My specific concerns are:
1) The Authentication Option is a SAFE option which means it may be
ignored by a receiver when present in a packet. I believe this is
inconsistent with other IETF Authentication protocols including IPv6
Auth Header and TCP authentication options where the rule is that if
the option is authentication is present it MUST be validated before
accepting the packet. The effect of this is that a sender might send
an authentication option which has no effect (other than costing the
sender CPU cycles to compute the HMAC and burning bits on the wire).

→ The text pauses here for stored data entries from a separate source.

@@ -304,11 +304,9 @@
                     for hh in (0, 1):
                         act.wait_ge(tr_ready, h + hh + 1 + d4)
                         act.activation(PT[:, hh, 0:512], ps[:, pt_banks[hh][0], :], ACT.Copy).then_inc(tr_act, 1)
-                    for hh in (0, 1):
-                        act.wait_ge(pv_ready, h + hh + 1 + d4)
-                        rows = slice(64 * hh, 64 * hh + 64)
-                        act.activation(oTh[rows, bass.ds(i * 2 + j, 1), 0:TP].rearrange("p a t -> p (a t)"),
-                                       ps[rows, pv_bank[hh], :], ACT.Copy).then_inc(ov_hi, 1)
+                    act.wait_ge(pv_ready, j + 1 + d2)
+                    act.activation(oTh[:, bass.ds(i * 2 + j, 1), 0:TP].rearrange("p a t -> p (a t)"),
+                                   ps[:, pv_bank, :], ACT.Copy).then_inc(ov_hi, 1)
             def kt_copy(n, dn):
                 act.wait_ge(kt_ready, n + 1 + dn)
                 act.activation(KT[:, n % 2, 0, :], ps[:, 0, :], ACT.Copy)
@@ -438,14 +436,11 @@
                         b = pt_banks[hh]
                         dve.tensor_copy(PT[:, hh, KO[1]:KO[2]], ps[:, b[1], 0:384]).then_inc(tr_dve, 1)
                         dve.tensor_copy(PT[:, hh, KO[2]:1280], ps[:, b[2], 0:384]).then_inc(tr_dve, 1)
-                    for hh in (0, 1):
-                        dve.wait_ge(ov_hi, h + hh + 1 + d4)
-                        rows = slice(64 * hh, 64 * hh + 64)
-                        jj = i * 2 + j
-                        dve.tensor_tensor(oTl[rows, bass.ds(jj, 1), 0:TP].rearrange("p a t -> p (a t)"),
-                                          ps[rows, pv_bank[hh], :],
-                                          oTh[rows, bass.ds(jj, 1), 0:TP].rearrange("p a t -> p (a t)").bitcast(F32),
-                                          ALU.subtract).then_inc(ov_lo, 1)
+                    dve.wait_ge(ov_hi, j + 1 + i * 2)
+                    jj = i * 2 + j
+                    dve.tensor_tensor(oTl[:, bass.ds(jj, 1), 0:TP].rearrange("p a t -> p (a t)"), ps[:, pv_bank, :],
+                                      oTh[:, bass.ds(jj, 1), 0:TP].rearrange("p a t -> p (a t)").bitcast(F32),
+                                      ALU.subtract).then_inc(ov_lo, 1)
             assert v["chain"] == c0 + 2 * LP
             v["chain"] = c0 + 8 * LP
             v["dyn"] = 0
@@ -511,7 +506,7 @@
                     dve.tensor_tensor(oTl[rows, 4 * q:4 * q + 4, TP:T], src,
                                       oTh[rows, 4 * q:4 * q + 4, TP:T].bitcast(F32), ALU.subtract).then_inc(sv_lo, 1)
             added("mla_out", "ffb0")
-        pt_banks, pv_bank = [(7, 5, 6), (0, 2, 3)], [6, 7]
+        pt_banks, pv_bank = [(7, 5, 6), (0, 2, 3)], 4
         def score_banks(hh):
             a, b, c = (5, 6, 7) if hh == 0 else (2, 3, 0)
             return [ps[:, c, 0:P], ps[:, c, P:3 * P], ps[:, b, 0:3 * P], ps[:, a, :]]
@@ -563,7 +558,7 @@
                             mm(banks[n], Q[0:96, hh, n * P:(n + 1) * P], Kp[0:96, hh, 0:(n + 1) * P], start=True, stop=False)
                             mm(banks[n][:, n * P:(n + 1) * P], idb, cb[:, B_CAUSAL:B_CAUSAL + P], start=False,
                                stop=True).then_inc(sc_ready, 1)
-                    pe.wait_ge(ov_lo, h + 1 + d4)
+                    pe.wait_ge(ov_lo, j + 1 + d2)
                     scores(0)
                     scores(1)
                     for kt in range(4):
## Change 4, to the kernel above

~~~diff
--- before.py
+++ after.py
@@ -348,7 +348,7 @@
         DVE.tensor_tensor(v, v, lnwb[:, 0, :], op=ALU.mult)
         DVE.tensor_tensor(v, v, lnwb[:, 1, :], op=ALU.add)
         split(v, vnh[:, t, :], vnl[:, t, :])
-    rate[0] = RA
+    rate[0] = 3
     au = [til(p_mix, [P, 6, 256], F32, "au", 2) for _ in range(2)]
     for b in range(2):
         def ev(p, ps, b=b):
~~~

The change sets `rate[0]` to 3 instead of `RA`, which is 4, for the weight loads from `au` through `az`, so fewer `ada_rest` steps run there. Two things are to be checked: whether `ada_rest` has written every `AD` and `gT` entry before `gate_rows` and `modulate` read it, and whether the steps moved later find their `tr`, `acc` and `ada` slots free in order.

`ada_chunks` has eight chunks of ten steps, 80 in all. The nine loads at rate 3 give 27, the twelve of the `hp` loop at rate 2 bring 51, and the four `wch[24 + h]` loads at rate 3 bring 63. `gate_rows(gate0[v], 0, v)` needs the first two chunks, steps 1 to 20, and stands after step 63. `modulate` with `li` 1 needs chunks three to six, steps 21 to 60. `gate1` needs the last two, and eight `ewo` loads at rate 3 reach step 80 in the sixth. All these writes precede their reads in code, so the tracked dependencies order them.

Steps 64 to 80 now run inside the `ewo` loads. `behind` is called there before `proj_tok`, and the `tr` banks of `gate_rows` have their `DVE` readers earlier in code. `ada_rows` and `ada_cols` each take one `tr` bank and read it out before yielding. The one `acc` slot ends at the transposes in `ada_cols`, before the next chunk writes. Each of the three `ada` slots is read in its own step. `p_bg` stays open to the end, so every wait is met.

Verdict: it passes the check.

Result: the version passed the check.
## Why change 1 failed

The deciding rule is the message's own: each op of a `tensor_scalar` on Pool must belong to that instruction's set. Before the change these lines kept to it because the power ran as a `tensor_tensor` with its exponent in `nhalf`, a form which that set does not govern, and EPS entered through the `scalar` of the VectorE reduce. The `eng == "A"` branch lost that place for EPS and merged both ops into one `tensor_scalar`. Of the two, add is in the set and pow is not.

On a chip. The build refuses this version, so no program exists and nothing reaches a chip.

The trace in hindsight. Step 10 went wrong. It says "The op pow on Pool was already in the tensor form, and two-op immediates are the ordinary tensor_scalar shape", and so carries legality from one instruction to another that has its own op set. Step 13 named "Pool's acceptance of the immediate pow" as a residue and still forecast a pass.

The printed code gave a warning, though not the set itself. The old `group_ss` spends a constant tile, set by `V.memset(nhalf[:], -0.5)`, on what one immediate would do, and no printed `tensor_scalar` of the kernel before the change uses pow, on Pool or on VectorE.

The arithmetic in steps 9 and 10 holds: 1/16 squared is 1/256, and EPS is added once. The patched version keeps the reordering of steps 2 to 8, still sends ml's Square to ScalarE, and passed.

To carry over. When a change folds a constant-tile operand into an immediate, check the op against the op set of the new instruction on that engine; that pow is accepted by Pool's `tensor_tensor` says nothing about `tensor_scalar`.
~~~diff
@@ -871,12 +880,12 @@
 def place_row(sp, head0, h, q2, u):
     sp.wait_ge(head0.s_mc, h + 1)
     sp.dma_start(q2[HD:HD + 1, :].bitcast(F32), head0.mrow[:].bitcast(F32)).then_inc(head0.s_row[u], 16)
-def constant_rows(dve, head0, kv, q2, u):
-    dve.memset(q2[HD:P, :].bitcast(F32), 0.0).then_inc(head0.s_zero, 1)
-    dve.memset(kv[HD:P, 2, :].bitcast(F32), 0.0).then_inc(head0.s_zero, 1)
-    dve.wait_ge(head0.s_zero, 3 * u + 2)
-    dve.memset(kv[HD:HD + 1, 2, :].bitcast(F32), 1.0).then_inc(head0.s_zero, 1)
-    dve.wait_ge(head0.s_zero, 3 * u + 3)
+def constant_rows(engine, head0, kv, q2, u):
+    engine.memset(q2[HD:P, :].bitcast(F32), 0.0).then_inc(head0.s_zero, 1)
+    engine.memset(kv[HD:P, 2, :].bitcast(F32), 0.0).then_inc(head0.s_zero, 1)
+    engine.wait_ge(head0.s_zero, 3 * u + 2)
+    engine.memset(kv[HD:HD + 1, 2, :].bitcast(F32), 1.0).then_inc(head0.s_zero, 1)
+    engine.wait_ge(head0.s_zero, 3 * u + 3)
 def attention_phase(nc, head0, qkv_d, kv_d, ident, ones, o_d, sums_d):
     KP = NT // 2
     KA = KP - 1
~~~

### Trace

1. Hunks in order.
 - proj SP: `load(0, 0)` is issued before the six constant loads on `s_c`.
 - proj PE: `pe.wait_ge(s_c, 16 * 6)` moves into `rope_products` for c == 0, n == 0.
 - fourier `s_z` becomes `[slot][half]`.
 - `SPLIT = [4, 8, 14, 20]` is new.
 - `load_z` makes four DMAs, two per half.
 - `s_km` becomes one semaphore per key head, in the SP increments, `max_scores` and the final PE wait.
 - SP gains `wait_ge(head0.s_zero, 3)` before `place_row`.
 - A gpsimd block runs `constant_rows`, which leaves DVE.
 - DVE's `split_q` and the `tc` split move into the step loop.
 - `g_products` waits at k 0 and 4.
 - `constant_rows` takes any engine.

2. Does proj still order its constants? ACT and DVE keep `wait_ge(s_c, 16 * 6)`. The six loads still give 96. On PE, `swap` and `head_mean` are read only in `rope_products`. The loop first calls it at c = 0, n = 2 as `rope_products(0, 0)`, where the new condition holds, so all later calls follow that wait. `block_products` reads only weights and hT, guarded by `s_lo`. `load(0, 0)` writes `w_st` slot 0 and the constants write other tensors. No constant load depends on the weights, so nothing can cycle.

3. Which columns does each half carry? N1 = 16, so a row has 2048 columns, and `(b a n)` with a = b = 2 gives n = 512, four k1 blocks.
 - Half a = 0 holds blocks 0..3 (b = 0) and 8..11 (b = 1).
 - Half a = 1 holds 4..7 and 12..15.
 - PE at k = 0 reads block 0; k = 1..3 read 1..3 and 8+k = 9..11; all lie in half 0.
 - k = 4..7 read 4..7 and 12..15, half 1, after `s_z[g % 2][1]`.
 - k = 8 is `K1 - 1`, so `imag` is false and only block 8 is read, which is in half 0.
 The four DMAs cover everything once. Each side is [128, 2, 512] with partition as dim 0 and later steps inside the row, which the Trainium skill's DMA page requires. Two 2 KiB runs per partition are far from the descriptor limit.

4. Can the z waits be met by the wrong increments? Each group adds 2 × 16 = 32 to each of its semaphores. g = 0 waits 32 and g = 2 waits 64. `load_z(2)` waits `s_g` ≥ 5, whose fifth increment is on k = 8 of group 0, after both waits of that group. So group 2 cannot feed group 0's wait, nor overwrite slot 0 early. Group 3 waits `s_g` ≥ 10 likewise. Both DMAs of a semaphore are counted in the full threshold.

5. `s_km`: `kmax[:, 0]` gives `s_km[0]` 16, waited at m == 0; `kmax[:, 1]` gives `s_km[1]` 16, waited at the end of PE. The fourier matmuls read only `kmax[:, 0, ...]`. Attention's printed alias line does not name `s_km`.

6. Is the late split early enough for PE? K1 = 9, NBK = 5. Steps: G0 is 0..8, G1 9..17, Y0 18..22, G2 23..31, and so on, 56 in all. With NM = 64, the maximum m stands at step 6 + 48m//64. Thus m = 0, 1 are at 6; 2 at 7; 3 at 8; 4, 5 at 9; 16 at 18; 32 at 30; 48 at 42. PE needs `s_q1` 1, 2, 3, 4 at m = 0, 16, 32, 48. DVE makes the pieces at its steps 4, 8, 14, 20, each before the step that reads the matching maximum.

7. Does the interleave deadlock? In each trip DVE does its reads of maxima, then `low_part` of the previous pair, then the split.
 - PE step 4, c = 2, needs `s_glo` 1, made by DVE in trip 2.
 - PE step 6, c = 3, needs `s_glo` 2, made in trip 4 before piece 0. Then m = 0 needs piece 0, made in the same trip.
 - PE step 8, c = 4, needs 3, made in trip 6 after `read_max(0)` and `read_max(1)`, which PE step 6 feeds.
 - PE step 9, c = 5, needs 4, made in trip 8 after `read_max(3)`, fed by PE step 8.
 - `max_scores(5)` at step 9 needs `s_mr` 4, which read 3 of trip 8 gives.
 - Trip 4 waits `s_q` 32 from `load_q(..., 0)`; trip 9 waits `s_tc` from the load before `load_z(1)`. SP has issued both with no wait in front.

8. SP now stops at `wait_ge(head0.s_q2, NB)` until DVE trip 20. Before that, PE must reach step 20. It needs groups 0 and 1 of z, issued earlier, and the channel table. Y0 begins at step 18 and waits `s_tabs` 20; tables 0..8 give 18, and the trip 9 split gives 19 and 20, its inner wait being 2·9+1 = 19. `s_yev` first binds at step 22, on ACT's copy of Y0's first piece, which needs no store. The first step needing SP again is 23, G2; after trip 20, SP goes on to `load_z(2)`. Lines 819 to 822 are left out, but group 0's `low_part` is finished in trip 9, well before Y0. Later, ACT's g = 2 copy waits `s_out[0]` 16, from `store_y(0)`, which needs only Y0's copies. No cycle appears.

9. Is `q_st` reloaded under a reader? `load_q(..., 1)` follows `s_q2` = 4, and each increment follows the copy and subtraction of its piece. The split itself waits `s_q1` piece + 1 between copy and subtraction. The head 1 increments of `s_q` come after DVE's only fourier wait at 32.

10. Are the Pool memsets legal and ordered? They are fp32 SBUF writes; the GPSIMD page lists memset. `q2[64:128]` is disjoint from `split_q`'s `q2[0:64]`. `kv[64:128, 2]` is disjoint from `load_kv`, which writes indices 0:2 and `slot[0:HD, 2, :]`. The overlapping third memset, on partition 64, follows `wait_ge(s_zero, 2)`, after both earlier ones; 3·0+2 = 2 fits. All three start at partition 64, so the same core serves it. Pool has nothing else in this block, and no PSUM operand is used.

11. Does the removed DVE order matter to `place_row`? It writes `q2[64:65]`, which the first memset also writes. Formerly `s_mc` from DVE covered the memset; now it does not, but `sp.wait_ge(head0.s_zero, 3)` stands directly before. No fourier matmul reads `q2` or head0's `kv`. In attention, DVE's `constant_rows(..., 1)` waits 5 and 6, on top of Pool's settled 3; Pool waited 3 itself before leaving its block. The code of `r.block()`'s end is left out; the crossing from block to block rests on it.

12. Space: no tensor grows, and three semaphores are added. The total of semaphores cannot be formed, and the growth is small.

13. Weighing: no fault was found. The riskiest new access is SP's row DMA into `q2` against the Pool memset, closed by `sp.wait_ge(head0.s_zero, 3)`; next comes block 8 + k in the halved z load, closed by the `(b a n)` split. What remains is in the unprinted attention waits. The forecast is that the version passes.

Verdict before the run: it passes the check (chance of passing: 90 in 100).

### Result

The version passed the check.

Effectively, this is either a "false sense of security" or "best
effort security"
2) Even if the Authentication Option is recognized and processed, the
draft does not specify what the receiver is supposed to do if
authentication fails. The required behavior is that the packet should
be sent to the "user" who presumably could decide what to with a
packet with an authentication failure, but there is no guidance on
that. This is also inconsistent with IETF convention, in other
protocols the normal behavior is when authentication fails is to drop
the packet at that point
3) The description of the Authentication Option (section 11.9 of -38)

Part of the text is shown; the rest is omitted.